Select, from the data, each line where "unsqueeze" occurs.
━━━ SUPPLIED DATA ━━━
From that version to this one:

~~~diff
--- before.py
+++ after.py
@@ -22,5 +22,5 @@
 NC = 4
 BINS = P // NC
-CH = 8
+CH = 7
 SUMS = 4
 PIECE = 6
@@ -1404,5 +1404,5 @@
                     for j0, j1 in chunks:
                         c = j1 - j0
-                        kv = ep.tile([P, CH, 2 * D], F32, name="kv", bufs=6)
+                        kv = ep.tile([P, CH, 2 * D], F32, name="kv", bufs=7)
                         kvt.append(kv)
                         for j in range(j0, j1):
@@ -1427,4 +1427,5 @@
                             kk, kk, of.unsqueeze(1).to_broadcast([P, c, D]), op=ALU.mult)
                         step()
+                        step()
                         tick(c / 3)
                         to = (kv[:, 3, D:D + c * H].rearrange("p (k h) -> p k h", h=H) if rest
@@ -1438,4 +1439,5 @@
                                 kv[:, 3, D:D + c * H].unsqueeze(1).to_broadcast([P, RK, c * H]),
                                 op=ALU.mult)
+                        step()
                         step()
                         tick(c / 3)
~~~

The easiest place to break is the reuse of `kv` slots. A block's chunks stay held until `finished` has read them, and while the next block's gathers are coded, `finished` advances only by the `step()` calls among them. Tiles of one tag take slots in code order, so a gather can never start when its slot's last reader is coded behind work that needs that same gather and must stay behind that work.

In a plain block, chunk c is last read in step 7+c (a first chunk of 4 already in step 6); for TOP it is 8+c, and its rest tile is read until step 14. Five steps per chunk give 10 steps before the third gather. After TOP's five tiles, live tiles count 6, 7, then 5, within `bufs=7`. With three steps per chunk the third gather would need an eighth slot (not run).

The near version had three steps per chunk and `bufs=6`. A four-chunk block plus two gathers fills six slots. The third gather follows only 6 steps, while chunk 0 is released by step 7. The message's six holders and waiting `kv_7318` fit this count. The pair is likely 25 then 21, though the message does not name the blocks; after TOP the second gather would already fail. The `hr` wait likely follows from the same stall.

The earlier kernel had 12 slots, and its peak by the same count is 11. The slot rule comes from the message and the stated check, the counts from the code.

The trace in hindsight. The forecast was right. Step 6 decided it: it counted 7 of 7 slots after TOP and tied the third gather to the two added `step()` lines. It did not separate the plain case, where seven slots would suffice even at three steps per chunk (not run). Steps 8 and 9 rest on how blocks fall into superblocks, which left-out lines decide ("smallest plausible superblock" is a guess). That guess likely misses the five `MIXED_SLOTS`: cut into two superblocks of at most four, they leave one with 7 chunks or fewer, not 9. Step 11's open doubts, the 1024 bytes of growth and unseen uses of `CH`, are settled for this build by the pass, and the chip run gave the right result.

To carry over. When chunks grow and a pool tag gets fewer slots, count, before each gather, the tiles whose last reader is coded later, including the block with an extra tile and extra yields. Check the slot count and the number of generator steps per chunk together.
━━━
WRITTEN RESPONSE
                             kk, kk, of.unsqueeze(1).to_broadcast([P, c, D]), op=ALU.mult)
                                 kv[:, 3, D:D + c * H].unsqueeze(1).to_broadcast([P, RK, c * H]),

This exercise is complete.